夕方になると足がむくむ、足の血管がボコボコしている…それはもしかしたら下肢静脈瘤(かしじょうみゃくりゅう)かもしれません。 実は、日本人女性の約3人に1人がかかっているとも言われ、決して他人事ではない身近な病気なのです。
今回は下肢静脈瘤の原因や症状、治療法について詳しく解説していきます。 ご自身の体と向き合い、健康な状態を保つためのヒントとして、ぜひ最後まで読んでみてください。
「立ち仕事だから足がむくむのは仕方ない」「年齢のせいかな」、そう思っていませんか? 確かに、夕方になると足がむくむといった症状は、誰にでも起こる可能性があります。しかし、その症状、実は下肢静脈瘤のサインかもしれません。

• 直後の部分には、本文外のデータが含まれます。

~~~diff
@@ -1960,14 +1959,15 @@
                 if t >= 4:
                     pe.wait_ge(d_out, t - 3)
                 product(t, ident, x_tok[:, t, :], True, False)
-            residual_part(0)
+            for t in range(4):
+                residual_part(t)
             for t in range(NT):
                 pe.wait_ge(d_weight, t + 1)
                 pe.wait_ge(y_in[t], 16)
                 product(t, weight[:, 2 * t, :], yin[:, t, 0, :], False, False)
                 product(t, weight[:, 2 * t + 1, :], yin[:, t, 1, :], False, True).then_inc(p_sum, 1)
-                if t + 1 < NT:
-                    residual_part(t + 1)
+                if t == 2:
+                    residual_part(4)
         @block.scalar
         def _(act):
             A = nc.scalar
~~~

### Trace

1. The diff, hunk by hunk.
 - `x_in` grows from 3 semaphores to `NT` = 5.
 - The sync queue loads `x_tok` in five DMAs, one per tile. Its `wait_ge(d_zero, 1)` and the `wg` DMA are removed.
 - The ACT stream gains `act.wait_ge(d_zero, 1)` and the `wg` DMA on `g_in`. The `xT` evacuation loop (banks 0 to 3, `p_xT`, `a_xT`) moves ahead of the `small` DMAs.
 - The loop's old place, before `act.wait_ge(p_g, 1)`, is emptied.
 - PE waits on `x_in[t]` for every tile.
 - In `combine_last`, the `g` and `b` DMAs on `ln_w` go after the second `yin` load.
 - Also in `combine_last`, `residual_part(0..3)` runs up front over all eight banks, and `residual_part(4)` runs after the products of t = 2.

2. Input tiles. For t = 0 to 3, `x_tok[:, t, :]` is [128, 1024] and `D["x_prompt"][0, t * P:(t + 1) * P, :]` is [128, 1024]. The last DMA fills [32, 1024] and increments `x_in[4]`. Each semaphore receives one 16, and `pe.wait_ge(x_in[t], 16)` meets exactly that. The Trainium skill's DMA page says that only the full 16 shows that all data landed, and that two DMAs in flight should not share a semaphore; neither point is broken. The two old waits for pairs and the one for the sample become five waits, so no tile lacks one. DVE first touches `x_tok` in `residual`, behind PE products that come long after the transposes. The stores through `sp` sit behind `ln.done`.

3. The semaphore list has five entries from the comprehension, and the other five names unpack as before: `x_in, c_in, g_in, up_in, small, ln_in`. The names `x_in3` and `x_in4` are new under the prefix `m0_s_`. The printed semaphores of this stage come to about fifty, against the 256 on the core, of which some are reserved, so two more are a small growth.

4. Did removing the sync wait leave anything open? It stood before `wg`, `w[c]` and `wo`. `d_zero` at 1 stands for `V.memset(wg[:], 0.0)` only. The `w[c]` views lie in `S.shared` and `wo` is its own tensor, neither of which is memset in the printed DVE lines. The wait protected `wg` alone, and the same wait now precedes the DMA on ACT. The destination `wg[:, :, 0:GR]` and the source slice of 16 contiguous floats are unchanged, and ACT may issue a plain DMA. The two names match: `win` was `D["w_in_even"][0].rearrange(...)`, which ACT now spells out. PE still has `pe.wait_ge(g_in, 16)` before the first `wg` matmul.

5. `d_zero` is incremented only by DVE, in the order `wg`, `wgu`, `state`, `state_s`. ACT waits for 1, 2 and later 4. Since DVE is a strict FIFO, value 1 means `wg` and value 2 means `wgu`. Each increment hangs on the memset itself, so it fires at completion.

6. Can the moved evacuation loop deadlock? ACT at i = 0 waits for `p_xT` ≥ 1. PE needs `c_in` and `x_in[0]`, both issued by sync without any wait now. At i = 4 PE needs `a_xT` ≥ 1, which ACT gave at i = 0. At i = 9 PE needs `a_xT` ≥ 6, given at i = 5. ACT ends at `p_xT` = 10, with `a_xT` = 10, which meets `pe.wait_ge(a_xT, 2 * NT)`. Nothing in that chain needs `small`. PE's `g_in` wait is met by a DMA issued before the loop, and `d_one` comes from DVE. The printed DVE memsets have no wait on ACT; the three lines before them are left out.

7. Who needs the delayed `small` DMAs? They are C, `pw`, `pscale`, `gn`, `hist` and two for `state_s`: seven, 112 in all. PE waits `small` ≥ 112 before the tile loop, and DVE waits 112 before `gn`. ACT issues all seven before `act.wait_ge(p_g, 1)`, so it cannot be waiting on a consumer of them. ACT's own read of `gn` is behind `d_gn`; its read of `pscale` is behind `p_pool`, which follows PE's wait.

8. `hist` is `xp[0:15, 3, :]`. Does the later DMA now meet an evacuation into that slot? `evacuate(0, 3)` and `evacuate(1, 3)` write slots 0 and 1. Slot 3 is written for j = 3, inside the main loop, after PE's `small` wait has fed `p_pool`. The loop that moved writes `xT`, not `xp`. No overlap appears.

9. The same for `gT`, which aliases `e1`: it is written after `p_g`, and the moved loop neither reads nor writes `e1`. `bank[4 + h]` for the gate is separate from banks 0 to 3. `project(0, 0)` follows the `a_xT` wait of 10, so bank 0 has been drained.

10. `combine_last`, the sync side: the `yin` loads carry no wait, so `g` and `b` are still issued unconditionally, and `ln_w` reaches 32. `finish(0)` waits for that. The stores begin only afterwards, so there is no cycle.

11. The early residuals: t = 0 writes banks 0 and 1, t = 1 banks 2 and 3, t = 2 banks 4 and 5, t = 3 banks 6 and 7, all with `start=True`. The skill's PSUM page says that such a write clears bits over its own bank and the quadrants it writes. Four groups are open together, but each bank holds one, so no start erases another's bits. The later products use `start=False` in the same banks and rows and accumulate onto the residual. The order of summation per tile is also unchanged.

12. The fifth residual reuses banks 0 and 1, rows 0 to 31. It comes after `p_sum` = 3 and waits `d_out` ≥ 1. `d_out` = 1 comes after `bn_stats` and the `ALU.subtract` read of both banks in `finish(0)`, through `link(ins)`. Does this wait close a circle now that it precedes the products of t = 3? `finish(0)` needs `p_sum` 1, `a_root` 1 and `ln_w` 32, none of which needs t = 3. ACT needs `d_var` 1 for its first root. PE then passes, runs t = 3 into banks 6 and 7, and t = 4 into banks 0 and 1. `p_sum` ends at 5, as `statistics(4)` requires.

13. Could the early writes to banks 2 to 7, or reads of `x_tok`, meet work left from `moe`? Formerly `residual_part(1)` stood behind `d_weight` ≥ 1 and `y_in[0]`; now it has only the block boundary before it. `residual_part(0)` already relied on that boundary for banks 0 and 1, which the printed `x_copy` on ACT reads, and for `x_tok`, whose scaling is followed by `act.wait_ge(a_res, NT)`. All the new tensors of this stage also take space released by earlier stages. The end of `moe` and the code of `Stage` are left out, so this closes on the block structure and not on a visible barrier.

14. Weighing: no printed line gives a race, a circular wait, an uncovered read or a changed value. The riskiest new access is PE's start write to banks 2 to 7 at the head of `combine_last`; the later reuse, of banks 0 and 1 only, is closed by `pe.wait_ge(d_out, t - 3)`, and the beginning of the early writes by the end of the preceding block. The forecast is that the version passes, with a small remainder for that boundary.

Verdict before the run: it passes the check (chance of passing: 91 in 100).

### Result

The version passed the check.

下肢静脈瘤は、足の静脈弁がうまく機能しなくなり、血液が心臓に戻りにくくなることで引き起こされます。心臓から送り出された血液は、動脈を通って全身に運ばれ、再び静脈を通って心臓に戻ります。この時、足の静脈は重力に逆らって血液を心臓に戻す必要があり、その役割を担っているのが静脈弁です。静脈弁は、血液が逆流するのを防ぐ「一方通行の扉」のような役割を果たしています。
しかし、この静脈弁が壊れてしまうと、血液が逆流して静脈内に滞ってしまいます。これが、足の血管が浮き出るなどの症状を引き起こすのです。
下肢静脈瘤の代表的な症状5つ
下肢静脈瘤の代表的な症状としては、以下の5つが挙げられます。
これらの症状は、全ての人に現れるわけではなく、個人差が大きい点が特徴です。また、初期段階では自覚症状がほとんどない場合もあるため注意が必要です。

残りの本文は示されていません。